+++ Information

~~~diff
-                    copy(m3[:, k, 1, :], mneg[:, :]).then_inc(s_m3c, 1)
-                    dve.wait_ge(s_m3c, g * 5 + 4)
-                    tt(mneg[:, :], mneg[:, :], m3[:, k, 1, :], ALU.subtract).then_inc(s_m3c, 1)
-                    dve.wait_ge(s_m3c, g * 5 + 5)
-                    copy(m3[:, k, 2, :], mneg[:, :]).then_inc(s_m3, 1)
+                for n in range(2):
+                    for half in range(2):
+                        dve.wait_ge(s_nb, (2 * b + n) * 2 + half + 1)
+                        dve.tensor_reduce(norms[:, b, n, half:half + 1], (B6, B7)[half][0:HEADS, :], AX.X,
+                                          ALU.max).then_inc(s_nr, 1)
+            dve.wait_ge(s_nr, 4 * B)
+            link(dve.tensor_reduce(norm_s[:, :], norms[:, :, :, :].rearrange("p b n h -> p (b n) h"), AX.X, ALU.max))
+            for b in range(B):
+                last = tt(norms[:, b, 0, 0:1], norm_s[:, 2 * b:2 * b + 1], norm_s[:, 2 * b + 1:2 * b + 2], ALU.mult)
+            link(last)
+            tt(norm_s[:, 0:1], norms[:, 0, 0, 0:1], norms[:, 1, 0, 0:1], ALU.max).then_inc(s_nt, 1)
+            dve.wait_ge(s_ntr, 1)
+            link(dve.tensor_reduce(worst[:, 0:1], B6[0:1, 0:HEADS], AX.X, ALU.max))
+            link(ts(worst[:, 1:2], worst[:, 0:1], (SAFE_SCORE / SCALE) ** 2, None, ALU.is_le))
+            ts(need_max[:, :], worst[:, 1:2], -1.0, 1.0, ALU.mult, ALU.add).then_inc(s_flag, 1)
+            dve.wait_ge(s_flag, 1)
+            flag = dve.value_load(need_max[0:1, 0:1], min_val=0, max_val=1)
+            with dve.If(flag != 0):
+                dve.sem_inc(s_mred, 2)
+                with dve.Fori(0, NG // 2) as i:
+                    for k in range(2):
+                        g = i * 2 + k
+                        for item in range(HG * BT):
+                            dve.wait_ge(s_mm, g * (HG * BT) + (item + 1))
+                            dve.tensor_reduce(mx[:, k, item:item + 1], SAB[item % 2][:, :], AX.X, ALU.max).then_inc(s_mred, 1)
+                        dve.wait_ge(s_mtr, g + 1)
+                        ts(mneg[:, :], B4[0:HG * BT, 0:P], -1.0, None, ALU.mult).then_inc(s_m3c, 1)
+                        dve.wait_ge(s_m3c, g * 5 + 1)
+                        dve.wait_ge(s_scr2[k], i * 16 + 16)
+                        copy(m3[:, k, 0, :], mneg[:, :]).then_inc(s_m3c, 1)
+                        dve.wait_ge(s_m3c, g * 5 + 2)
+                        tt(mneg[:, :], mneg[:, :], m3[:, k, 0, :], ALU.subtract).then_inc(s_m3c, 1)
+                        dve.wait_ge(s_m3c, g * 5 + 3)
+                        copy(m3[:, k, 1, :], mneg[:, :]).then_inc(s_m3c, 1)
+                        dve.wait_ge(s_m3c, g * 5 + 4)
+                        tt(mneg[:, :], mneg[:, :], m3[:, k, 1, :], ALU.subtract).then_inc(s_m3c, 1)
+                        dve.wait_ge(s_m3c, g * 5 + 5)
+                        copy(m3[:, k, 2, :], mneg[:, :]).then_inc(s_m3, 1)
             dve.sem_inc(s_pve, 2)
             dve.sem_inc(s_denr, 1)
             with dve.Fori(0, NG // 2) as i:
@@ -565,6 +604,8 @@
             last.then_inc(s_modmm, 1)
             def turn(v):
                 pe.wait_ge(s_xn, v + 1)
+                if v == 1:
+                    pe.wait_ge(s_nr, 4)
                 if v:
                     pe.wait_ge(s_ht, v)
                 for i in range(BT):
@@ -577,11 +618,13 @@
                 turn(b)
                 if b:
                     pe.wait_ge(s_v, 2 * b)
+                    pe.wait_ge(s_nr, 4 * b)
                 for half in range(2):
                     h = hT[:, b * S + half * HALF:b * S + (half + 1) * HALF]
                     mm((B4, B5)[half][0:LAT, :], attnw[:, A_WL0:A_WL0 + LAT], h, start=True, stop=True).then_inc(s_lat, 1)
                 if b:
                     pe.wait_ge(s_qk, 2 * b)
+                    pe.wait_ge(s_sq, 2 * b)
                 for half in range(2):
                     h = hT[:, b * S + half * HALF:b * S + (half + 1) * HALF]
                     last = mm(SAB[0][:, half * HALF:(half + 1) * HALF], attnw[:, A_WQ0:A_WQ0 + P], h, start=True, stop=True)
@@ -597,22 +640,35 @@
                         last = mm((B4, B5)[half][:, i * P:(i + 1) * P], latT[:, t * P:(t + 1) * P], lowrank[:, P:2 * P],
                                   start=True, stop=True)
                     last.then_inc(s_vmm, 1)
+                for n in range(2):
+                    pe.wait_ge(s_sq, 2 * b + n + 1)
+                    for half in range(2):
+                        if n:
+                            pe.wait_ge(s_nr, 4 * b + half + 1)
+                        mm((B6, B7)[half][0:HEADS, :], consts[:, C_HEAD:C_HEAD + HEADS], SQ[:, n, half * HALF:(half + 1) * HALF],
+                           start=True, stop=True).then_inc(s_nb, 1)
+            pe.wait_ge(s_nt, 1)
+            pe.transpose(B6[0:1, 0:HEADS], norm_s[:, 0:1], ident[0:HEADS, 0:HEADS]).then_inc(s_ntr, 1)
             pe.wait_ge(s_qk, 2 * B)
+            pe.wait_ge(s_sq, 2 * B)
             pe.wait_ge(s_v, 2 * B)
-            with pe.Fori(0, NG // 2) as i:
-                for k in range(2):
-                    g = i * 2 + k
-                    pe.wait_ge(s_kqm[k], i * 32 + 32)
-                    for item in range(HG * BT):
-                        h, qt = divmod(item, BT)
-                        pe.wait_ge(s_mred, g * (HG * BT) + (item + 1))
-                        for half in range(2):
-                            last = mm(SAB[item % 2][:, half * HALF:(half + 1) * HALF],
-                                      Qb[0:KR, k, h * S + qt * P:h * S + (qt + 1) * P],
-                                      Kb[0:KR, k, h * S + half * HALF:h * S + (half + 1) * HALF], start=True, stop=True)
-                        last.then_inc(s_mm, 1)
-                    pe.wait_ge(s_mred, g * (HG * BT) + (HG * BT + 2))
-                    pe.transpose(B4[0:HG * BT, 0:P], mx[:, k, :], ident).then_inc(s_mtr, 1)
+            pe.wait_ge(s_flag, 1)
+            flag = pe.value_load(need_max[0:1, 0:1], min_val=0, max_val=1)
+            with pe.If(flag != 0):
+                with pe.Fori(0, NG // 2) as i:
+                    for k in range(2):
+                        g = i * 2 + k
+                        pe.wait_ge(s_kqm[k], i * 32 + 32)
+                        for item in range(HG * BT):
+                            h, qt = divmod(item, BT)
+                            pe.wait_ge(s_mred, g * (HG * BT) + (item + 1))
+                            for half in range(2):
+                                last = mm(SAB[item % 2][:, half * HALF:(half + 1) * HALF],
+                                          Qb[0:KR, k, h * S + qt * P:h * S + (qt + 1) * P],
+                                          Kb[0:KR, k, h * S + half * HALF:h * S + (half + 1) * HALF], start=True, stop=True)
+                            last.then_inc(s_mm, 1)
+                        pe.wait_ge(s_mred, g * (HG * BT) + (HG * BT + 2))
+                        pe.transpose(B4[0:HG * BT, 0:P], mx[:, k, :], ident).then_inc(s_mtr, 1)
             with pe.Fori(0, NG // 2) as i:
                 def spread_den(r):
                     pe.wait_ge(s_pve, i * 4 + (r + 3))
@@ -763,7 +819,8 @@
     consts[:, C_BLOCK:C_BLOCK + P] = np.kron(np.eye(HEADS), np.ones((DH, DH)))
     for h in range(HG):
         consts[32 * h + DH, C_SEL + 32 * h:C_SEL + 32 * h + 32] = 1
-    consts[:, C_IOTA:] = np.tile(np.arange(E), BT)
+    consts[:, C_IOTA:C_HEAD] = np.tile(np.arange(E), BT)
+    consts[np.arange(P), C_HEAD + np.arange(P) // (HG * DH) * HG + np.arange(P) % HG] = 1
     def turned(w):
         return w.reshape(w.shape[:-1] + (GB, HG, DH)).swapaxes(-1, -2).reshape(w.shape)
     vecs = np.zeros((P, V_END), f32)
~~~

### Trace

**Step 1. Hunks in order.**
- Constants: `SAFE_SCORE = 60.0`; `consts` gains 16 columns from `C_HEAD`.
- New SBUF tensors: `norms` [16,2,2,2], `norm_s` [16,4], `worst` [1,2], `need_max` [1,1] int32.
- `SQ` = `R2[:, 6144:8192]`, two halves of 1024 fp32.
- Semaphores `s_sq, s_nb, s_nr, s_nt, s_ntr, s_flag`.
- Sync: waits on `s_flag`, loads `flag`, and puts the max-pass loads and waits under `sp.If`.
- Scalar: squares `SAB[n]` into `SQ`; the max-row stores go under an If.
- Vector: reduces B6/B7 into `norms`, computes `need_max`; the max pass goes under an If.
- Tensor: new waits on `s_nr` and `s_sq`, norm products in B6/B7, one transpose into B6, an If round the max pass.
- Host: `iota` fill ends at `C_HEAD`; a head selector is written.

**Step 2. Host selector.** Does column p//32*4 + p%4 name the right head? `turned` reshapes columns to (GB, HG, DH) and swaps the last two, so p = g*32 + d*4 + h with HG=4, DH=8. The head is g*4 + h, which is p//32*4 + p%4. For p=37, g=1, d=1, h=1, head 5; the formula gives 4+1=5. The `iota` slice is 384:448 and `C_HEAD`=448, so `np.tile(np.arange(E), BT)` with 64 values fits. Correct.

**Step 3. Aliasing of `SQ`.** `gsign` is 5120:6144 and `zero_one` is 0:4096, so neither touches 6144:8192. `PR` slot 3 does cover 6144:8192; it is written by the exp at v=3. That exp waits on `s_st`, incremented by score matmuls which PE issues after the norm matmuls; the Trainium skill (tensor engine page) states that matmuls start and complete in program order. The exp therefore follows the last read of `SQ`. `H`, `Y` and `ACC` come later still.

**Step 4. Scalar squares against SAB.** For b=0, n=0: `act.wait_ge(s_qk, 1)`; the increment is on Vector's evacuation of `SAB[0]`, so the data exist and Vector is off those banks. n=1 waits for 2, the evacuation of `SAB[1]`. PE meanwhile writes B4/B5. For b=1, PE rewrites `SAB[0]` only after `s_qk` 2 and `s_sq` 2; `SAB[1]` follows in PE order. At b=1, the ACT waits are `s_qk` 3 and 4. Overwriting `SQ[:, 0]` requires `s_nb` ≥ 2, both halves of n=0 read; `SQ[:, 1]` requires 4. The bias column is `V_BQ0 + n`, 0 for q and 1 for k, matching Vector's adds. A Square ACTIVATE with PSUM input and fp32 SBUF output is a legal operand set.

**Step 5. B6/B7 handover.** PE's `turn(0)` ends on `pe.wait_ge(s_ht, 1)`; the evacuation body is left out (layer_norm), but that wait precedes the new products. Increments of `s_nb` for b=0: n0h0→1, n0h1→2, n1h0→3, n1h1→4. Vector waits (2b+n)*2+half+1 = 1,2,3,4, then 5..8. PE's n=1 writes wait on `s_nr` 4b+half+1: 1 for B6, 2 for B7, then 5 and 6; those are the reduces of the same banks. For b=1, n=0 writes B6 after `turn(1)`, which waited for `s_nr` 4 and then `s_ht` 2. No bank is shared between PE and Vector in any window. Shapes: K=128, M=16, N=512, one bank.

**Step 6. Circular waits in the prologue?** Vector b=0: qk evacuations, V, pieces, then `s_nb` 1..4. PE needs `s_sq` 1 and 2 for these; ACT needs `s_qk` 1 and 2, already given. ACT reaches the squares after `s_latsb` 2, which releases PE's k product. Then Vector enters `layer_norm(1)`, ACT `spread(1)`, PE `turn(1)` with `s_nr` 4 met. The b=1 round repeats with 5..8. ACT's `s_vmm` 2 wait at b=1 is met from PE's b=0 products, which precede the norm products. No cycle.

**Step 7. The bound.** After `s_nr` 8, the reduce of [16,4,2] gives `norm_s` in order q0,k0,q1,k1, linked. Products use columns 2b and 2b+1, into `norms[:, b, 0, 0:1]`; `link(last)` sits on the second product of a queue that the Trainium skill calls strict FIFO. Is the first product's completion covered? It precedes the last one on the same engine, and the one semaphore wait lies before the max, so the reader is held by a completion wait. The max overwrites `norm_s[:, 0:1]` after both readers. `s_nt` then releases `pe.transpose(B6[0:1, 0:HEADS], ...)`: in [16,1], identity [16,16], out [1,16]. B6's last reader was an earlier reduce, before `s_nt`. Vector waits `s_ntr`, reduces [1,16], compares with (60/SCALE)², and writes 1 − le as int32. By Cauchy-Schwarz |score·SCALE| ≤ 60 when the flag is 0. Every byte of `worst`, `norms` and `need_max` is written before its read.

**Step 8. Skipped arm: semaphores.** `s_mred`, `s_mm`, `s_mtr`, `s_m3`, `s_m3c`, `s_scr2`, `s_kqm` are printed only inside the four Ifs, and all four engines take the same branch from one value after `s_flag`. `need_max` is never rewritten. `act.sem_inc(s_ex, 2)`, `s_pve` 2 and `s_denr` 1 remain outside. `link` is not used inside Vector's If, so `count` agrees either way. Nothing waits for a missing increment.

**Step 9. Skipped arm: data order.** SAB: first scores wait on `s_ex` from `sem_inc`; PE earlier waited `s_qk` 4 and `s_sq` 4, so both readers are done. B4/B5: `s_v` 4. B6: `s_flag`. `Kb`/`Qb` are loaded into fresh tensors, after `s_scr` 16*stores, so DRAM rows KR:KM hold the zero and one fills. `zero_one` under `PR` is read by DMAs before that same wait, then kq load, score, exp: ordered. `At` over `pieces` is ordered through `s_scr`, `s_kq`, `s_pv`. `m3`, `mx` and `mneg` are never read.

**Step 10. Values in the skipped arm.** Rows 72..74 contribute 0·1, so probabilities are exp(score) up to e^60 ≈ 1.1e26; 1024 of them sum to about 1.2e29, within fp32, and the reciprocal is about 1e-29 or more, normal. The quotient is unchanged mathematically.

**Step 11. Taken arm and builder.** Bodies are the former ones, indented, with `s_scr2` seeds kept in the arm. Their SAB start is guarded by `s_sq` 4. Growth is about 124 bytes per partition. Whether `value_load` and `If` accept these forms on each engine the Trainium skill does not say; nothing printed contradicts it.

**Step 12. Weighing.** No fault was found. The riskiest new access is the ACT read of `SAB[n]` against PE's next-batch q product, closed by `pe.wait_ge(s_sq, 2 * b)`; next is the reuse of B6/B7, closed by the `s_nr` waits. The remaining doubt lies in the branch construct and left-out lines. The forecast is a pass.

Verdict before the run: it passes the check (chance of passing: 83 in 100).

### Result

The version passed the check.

++++++

## Aim of the task
The task calls for every line of the material that contains the string "never".

## Response to the task
**Step 8. Skipped arm: semaphores.** `s_mred`, `s_mm`, `s_mtr`, `s_m3`, `s_m3c`, `s_scr2`, `s_kqm` are printed only inside the four Ifs, and all four engines take the same branch from one value after `s_flag`. `need_max` is never rewritten. `act.sem_inc(s_ex, 2)`, `s_pve` 2 and `s_denr` 1 remain outside. `link` is not used inside Vector's If, so `count` agrees either way. Nothing waits for a missing increment.
**Step 9. Skipped arm: data order.** SAB: first scores wait on `s_ex` from `sem_inc`; PE earlier waited `s_qk` 4 and `s_sq` 4, so both readers are done. B4/B5: `s_v` 4. B6: `s_flag`. `Kb`/`Qb` are loaded into fresh tensors, after `s_scr` 16*stores, so DRAM rows KR:KM hold the zero and one fills. `zero_one` under `PR` is read by DMAs before that same wait, then kq load, score, exp: ordered. `At` over `pieces` is ordered through `s_scr`, `s_kq`, `s_pv`. `m3`, `mx` and `mneg` are never read.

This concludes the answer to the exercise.